20 ans. Ou presque. 20 ans qu’Edward Norton n’était pas passé derrière la caméra. La première fois c’était en 2000 avec Au nom d’Anna, une romcom autour d’un triangle amoureux dans laquelle il partageait l’affiche avec Ben Stiller et Jenna Elfman. Peu de temps avant, en 1999, alors que le monde entier se prend Fight Club en pleine poire, Edward Norton acquit les droits d’adaptation cinématographique de Motherless Brooklyn, un roman noir signé Jonathan Lethem.
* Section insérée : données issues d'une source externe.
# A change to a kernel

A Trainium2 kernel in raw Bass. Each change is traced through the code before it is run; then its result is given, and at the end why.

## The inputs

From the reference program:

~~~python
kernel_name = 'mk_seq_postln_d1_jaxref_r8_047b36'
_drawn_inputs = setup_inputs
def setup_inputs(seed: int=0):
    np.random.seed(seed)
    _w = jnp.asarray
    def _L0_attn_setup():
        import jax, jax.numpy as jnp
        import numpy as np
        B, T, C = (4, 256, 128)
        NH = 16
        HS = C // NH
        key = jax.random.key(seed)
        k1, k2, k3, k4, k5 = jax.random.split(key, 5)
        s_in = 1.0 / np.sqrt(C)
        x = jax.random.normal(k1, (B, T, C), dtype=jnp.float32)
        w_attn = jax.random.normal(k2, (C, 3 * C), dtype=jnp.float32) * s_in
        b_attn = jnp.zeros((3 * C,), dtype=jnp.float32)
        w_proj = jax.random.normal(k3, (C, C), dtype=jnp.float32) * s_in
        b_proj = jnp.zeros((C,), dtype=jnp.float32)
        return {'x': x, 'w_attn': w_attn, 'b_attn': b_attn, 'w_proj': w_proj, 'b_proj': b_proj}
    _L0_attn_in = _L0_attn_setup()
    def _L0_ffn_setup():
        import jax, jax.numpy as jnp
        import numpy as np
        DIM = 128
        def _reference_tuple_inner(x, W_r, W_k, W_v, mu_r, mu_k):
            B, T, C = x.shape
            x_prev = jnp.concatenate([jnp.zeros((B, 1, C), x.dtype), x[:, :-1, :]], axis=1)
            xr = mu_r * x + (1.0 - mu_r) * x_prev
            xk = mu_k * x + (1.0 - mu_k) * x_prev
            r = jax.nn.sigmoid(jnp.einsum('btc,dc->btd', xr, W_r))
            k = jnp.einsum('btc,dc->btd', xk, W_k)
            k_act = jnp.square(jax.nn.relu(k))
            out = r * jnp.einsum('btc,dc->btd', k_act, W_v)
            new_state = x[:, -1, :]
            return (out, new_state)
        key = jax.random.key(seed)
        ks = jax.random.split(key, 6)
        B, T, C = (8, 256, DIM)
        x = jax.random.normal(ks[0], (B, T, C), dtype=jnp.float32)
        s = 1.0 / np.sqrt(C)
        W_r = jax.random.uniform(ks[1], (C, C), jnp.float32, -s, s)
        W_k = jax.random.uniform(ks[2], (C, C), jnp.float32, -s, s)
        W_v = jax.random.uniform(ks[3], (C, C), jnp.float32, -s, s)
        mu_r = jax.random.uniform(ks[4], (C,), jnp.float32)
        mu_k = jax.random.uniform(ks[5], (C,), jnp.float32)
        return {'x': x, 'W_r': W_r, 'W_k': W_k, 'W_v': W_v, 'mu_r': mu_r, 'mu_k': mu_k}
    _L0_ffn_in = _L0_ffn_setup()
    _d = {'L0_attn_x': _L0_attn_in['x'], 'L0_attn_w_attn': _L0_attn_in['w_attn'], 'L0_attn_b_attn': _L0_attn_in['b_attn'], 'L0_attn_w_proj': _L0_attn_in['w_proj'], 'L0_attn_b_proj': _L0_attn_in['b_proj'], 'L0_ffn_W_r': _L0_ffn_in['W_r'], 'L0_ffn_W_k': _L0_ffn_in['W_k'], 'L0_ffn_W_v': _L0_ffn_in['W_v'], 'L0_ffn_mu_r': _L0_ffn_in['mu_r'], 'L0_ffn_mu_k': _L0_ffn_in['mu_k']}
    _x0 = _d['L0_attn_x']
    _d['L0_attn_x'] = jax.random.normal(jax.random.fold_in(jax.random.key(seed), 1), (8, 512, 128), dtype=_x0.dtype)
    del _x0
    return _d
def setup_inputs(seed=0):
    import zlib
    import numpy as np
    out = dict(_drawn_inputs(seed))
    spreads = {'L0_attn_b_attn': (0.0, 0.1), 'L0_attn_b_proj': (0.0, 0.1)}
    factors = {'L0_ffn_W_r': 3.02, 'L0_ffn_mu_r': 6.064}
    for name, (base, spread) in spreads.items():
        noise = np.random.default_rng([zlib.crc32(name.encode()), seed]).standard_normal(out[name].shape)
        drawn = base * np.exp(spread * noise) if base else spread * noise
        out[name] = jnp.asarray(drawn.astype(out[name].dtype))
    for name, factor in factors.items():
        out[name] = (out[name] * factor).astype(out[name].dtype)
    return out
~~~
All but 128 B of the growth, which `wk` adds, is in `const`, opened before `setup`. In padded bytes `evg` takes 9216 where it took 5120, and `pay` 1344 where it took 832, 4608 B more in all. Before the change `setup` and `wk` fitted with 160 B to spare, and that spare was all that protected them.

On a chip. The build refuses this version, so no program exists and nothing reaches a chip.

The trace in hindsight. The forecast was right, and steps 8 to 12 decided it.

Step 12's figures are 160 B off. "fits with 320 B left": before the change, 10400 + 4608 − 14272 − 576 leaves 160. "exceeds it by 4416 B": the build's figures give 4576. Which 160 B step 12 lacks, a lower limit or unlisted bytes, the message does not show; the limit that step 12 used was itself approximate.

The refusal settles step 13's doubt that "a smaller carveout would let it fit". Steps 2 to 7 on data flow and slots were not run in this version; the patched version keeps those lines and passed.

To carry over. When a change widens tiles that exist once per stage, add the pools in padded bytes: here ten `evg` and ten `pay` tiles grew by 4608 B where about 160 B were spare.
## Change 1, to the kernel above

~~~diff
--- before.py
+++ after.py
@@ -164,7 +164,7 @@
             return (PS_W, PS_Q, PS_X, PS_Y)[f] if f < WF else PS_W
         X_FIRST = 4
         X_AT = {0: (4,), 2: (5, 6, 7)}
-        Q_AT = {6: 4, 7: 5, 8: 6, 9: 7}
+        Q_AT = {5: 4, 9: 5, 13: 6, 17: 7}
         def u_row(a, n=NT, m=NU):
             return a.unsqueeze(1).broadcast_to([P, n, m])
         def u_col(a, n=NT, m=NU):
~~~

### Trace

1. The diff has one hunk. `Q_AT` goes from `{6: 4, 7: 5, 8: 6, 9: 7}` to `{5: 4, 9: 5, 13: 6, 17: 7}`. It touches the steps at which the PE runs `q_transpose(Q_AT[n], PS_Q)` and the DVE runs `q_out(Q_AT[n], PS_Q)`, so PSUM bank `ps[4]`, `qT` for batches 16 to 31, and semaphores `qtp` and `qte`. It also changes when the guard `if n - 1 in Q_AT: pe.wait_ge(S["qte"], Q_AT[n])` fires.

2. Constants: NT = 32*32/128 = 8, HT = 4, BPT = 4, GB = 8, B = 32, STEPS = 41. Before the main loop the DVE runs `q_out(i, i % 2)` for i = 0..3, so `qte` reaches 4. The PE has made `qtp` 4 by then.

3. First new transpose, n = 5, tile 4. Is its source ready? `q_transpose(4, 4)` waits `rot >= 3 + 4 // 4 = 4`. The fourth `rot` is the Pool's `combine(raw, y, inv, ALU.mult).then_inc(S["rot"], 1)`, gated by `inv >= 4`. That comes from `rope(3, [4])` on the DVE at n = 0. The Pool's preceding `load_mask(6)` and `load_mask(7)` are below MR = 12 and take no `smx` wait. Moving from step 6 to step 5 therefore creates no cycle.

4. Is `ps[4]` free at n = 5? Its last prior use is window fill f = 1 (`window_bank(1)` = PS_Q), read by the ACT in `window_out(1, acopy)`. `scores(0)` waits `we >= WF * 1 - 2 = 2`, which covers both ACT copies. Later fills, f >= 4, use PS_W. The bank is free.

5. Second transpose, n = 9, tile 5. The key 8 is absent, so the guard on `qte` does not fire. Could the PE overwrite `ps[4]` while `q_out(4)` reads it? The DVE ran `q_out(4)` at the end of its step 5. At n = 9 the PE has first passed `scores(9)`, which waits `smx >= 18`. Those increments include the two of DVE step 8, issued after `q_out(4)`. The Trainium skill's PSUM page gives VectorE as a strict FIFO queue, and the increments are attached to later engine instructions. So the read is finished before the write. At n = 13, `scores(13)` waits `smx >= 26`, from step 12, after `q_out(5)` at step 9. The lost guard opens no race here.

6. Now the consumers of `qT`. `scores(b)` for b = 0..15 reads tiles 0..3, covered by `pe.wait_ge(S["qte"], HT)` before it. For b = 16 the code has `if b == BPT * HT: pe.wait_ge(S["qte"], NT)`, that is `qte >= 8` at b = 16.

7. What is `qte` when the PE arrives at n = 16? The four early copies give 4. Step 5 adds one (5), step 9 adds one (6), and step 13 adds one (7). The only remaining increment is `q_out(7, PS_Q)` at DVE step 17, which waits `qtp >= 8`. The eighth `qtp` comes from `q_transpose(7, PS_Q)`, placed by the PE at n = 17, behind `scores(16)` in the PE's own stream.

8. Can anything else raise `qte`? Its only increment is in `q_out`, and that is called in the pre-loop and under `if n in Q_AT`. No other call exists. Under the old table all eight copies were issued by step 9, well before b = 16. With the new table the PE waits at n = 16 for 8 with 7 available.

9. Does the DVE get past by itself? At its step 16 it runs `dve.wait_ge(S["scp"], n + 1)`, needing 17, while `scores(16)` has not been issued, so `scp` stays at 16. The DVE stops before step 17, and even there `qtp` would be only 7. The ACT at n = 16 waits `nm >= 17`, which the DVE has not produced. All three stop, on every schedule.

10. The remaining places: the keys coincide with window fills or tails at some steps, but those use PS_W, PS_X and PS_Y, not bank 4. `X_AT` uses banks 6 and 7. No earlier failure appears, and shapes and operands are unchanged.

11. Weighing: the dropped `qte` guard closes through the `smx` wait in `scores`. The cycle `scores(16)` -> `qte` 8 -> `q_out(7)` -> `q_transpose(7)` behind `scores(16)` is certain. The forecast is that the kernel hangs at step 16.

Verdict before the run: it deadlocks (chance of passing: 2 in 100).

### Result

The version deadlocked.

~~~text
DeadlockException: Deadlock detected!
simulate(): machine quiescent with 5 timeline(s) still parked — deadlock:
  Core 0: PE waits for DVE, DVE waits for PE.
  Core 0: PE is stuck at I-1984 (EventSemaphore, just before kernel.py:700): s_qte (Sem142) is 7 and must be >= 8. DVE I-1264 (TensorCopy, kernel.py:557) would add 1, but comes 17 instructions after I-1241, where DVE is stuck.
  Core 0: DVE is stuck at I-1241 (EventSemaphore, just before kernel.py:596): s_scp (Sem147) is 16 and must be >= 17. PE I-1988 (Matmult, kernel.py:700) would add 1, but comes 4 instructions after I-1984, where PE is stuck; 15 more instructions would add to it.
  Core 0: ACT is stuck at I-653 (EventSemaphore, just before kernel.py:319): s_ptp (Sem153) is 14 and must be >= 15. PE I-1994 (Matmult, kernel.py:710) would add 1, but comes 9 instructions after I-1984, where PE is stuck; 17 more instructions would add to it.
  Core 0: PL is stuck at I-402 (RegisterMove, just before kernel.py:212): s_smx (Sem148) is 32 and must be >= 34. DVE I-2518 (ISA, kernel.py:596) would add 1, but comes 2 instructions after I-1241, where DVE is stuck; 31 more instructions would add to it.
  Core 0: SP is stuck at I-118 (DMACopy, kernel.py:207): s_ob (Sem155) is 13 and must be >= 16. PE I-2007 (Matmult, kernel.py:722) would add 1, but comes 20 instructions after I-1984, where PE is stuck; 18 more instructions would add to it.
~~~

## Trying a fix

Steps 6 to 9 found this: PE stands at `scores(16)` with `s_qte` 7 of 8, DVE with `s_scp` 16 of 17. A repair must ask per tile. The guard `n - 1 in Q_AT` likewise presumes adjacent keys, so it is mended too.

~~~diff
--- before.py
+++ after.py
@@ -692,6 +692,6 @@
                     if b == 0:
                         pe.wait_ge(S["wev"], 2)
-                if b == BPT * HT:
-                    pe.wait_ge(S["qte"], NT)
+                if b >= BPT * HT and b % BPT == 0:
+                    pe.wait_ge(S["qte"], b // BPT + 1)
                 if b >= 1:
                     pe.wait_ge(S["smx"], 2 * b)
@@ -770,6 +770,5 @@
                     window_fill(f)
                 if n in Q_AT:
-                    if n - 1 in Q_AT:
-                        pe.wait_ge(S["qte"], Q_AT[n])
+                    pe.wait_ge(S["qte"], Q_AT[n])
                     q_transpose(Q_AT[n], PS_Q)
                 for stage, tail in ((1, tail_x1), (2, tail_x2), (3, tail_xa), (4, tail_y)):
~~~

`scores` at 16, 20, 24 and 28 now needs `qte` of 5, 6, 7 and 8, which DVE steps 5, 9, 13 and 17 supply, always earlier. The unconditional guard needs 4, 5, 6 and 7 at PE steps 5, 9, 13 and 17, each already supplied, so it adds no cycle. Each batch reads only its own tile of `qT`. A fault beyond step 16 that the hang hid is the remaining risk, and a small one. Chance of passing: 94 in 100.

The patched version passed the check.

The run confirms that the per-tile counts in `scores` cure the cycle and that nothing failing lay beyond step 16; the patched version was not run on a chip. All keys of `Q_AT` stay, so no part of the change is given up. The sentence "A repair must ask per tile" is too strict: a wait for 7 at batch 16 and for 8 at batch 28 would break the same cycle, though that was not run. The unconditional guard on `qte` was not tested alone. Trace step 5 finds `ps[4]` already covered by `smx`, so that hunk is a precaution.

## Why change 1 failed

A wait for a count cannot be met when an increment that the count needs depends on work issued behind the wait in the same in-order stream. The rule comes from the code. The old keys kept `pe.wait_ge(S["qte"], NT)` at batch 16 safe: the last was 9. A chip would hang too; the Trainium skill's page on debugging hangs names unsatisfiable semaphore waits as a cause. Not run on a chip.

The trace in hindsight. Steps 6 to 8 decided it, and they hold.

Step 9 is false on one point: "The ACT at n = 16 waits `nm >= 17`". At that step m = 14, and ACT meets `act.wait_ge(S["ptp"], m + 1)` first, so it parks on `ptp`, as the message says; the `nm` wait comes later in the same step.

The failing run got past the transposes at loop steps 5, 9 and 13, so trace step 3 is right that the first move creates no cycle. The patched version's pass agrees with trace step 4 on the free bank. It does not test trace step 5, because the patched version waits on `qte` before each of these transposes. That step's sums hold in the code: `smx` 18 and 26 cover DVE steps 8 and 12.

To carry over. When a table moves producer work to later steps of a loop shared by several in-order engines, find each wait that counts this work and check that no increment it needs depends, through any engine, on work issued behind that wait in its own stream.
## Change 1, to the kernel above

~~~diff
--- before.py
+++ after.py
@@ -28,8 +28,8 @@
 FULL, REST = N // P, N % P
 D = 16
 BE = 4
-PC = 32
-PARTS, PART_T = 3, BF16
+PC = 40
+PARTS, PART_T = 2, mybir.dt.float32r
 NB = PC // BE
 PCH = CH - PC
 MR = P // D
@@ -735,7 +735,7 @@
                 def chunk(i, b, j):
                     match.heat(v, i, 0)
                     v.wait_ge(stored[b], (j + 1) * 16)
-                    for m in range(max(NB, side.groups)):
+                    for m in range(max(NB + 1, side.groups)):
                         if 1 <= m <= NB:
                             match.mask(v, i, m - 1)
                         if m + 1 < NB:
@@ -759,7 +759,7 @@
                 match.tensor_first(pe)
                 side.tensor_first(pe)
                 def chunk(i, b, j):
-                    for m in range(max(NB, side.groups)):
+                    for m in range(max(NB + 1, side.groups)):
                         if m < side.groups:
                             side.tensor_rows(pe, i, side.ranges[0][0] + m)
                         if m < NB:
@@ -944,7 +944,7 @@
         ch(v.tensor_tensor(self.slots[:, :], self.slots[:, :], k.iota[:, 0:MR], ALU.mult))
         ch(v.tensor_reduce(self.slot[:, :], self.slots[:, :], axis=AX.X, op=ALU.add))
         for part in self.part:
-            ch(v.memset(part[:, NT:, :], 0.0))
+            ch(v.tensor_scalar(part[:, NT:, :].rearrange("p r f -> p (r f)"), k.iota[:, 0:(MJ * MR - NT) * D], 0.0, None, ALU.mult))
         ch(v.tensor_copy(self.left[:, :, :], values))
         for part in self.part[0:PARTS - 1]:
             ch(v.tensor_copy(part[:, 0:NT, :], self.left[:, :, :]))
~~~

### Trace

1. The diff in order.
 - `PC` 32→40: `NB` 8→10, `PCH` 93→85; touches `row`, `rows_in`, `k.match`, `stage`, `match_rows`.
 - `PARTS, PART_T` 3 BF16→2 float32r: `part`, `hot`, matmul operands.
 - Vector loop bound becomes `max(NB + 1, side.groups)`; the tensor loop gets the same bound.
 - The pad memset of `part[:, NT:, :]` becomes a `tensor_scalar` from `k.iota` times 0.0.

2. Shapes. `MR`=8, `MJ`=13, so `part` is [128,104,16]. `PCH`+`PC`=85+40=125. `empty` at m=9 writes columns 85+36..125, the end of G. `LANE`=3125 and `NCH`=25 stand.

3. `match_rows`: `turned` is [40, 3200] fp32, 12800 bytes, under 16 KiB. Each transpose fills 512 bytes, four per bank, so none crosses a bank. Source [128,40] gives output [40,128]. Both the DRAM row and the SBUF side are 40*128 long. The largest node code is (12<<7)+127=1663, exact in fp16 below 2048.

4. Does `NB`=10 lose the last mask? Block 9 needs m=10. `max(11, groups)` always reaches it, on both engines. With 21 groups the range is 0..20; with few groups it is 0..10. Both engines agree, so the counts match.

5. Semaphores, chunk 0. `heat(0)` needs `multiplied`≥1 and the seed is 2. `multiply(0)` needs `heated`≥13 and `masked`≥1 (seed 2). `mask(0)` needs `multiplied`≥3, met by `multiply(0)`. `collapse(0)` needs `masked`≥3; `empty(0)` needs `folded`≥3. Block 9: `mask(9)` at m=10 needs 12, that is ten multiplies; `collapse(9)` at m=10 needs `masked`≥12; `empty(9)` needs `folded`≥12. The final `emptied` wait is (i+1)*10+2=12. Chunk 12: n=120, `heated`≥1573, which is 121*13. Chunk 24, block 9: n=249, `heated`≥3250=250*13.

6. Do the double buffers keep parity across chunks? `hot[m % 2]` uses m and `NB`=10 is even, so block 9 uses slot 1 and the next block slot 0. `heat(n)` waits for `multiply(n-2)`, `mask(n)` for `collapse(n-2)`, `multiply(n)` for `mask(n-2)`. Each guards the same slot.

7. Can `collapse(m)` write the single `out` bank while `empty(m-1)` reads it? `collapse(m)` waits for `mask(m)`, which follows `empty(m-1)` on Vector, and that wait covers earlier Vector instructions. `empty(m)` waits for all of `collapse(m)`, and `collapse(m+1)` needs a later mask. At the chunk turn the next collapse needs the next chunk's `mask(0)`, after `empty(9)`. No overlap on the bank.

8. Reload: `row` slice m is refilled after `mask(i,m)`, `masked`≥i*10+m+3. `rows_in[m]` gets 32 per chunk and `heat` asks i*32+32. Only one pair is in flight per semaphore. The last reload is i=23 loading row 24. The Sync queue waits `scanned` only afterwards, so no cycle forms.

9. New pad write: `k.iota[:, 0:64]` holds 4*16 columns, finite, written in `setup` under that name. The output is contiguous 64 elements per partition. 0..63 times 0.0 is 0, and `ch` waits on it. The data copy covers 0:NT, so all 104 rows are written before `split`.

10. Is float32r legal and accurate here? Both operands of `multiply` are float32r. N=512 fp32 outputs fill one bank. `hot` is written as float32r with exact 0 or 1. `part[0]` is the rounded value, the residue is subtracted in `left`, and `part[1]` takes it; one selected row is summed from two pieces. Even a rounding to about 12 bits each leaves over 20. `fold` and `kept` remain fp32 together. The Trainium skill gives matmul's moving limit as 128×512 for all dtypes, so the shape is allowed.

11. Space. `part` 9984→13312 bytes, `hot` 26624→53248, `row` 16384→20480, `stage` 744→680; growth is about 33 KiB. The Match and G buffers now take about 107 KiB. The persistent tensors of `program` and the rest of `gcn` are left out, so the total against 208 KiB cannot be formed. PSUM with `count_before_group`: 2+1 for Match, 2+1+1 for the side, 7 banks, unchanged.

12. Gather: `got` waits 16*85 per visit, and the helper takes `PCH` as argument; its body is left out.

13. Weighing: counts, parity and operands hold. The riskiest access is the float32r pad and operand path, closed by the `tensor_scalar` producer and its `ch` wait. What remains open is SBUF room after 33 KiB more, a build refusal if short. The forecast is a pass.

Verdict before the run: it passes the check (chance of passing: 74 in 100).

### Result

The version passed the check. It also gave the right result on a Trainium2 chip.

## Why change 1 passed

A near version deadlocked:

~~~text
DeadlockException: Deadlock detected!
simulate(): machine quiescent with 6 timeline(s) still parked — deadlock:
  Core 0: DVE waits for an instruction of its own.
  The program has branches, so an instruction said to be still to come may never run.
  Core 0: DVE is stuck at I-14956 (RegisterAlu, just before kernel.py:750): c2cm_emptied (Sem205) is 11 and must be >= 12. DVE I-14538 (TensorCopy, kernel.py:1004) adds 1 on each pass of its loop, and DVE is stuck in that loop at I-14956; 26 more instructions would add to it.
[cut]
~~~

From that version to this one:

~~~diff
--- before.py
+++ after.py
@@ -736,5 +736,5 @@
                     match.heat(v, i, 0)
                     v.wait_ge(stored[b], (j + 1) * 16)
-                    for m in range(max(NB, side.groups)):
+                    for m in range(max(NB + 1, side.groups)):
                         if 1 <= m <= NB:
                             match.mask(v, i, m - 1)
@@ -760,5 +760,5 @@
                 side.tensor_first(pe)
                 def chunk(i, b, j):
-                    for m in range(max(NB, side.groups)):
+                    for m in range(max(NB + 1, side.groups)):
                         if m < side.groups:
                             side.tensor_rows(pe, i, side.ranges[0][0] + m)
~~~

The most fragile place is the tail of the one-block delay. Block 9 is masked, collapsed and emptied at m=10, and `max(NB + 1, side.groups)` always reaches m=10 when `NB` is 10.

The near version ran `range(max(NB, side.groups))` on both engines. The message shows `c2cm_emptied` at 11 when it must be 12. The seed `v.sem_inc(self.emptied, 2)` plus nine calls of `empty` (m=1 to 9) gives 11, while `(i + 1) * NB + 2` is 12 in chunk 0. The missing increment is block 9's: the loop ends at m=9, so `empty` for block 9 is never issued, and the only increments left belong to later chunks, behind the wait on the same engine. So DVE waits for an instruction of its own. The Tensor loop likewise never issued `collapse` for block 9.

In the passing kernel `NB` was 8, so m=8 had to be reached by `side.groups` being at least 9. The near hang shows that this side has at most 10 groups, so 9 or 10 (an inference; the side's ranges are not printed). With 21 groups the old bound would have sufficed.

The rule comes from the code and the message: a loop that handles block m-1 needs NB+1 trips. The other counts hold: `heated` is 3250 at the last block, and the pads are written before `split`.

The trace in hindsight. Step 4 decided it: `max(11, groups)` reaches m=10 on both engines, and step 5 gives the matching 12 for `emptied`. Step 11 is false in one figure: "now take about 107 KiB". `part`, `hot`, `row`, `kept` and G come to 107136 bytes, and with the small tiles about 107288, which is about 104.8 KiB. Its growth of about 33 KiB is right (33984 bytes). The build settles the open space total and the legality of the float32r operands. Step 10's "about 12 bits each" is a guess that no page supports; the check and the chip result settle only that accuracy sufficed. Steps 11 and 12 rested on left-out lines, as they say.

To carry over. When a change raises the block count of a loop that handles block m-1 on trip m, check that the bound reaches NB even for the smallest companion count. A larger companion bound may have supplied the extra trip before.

2019. Motherless Brooklyn se dévoile enfin. Edward Norton, en plus de la casquette de réalisateur, endosse le chapeau du détective Lionel Essrog. Un paria du macadam, atteint du syndrome de Gilles de la Tourette, pris sous l’aile d’un ancien mafieux local, Frank Minna, dirigeant une agence de détective. Sans son protecteur, Lionel n’aurait pas pu gravir les échelons et être respecté dans la rue à cause de sa maladie. Mais le jour où son boss se fait allumer par une bande rivale dans une ruelle de New York, celui-ci se retrouve seul à devoir mener l’enquête sur la mort de son mentor et ami. Jusqu’à ce qu’il fasse la connaissance d’une mystérieuse femme.

Ambiance vintage, tripots enfumés, Tommy Gun fumants et jazz crémeux… Edward Norton prend la part d’un lion en incarnant le héros, reprenant les symptômes de Gilles de la Tourette qu’il avait déjà utilisé dans The Score en 2001. Motherless Brooklyn est une adaptation soignée rappelant le cinéma des 50’s et les histoires pulp. Une version East Coast du Chinatown de Roman Polanski. On retrouve également au casting Bruce Willis, dans le rôle de Frank Mina, Willem Dafoe, Alec Baldwin, Gugu Mbatha-Raw ou encore Michael Kenneth Williams et Leslie Mann. Sortie prévue le 4 décembre prochain.